Wes and Lindsay stand on the roof of a building. Wes leans over the edge and drops an apple. Lindsay waits, 1.25s afrer Wes releases his fruit and throws an orange straight down at 28 m/s. Both pieces of fruit hit the ground simultaneously. Calculate the common height from which the fruit were released. Ignore the effects of air resistence.
Start counting time when the apple is thrown. The distance it falls is
D1 = (g/2)t^2 = 4.9 t^2
For the orange, for t>1.25 s,
D2 = 28(t-1.25) + 4.9(t-1.25)^2
Set D1 = D2 and solve for t when they are both at the same distance (ground level).
4.9t^2 = 28(t-1.25) + 4.9(t-1.25)^2
= 28(t-1.25) + 4.9t^2 -12.25 t + 7.656
0 = 15.75 t - 27.34
t = 1.736 s
Use that t in the D1 formula for the building height.
I get 14.8 meters. Check my math.
To solve this problem, we can use the equations of motion under constant acceleration. Let's define a few variables:
- Let h be the common height from which the fruit were released.

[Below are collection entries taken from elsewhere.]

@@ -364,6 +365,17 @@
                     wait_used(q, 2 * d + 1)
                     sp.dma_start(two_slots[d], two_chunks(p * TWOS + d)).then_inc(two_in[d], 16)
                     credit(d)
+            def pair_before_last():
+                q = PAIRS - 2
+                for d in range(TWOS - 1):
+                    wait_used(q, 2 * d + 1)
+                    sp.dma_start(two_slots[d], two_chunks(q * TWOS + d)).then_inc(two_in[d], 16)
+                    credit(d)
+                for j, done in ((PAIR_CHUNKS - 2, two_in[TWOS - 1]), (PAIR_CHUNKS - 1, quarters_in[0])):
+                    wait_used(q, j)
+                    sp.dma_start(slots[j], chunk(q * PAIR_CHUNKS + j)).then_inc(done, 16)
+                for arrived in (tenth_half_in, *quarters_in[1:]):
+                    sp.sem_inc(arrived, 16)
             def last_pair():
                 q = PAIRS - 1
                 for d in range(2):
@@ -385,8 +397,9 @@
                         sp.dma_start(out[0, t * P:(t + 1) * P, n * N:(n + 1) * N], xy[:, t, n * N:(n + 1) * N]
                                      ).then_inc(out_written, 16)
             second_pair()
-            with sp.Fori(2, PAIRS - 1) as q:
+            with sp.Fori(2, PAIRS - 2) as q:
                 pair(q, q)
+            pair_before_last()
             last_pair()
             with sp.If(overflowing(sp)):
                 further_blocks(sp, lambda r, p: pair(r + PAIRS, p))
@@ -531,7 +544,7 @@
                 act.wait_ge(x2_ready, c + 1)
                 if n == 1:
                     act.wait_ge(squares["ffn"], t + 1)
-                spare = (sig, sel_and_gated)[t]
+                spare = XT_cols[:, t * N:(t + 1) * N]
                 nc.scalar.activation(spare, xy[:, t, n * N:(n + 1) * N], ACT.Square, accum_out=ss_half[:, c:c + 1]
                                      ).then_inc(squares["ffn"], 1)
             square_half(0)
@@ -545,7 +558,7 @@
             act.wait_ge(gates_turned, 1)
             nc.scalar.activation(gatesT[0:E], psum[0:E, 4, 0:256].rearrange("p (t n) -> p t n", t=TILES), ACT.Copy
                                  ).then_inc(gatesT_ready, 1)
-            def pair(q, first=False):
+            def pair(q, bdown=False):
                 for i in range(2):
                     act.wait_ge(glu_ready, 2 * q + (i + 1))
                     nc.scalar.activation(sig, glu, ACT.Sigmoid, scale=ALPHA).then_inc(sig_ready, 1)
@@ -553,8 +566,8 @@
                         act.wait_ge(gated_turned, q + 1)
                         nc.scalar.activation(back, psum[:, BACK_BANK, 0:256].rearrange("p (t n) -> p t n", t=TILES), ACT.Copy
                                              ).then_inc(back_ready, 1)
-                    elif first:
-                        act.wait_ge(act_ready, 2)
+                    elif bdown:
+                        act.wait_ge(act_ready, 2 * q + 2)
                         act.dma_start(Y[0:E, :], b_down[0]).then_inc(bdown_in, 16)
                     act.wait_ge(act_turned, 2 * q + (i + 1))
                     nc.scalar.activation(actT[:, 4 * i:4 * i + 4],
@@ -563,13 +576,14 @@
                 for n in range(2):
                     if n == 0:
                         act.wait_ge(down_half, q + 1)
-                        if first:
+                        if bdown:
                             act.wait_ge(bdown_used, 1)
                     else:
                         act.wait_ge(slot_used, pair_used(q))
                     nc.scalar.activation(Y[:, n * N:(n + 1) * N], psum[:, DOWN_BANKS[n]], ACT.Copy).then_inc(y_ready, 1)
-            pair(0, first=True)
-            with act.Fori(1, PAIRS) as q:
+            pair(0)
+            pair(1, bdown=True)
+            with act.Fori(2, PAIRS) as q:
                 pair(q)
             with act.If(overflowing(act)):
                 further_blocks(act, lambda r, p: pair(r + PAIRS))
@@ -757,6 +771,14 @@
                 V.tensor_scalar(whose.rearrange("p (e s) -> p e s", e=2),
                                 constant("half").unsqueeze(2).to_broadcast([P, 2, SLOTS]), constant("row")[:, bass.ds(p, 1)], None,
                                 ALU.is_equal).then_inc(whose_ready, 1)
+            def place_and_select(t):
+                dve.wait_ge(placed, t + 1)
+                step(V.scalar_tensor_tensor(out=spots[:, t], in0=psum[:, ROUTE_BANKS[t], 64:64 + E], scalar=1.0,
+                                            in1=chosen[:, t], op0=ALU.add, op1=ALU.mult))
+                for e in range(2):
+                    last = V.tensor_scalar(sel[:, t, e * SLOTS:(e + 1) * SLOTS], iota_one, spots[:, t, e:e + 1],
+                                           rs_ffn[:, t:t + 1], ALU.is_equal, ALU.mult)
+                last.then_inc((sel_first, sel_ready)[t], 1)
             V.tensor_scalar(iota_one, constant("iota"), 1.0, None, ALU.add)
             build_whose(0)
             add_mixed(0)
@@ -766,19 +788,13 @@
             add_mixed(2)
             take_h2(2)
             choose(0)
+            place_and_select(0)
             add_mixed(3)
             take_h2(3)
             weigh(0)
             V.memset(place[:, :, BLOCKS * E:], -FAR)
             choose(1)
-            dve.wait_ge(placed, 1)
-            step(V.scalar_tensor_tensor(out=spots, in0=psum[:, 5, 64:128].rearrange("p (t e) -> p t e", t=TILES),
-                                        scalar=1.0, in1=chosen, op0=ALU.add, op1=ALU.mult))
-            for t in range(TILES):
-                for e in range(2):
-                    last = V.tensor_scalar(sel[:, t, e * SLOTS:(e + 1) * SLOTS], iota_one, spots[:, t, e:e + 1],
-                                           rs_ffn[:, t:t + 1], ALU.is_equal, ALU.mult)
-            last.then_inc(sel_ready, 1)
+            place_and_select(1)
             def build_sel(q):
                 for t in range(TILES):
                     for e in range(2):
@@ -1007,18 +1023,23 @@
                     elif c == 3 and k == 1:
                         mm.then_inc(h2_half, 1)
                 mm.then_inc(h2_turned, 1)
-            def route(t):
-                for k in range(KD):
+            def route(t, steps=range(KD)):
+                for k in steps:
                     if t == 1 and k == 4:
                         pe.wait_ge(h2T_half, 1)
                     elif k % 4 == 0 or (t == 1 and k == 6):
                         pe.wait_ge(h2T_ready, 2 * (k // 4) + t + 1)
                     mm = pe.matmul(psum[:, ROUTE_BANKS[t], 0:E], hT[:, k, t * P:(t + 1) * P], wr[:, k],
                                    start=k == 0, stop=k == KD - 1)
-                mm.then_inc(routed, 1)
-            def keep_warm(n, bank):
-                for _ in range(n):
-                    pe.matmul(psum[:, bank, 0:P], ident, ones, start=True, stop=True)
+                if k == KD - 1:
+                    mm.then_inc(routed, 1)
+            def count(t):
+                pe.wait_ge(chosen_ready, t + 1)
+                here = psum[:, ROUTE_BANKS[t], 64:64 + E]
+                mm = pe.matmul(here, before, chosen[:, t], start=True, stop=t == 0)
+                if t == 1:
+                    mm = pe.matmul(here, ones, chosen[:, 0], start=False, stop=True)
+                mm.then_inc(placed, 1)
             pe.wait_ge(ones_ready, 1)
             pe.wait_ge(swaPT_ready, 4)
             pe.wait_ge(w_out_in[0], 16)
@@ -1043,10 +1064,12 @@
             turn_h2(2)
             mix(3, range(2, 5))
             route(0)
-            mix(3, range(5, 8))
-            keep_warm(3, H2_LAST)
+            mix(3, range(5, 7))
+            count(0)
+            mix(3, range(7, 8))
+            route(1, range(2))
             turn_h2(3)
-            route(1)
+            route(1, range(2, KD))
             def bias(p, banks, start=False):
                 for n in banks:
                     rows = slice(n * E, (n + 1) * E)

- Let t1 be the time it takes for Wes' apple to reach the ground.
- Let t2 be the time it takes for Lindsay's orange to reach the ground.
We can start by finding the equations of motion for each fruit using the formula h = vit + 0.5at^2, where:
- h is the vertical displacement (the height)
- vi is the initial velocity
- a is the acceleration (due to gravity, which is approximately 9.8 m/s^2 near the Earth's surface)
- t is the time
For Wes' apple:
The initial velocity is vi = 0 (since it's simply dropped)
The equation becomes h1 = 0 + 0.5 * 9.8 * t1^2, which simplifies to h1 = 4.9 * t1^2.
For Lindsay's orange:
The initial velocity is vi = 28 m/s (she throws it straight down)
The equation becomes h2 = 28 * t2 + 0.5 * 9.8 * t2^2, which simplifies to h2 = 4.9 * t2^2 + 28 * t2.
Since both fruits hit the ground simultaneously, their times of flight are equal, so we have t1 = t2 + 1.25s (since Lindsay threw her orange 1.25s after Wes dropped his apple).
Now we can solve the equations by setting them equal to each other:
4.9 * t1^2 = 4.9 * t2^2 + 28 * t2
Substituting t2 + 1.25 for t1:
4.9 * (t2 + 1.25)^2 = 4.9 * t2^2 + 28 * t2
Expanding and simplifying the equation:
4.9 * (t2^2 + 2.5 * t2 + 1.5625) = 4.9 * t2^2 + 28 * t2
Now we can solve for t2:
12.25t2 + 6.0625 = 28t2
15.75t2 = 6.0625
t2 = 0.3854s (approximately)
Now we can plug t2 back into one of the original equations to find h:
h2 = 4.9 * t2^2 + 28 * t2
h2 = 4.9 * (0.3854)^2 + 28 * 0.3854
h2 ≈ 0.7461 + 10.7972
h2 ≈ 11.5433m
Therefore, the common height from which the fruit were released is approximately 11.5433 meters.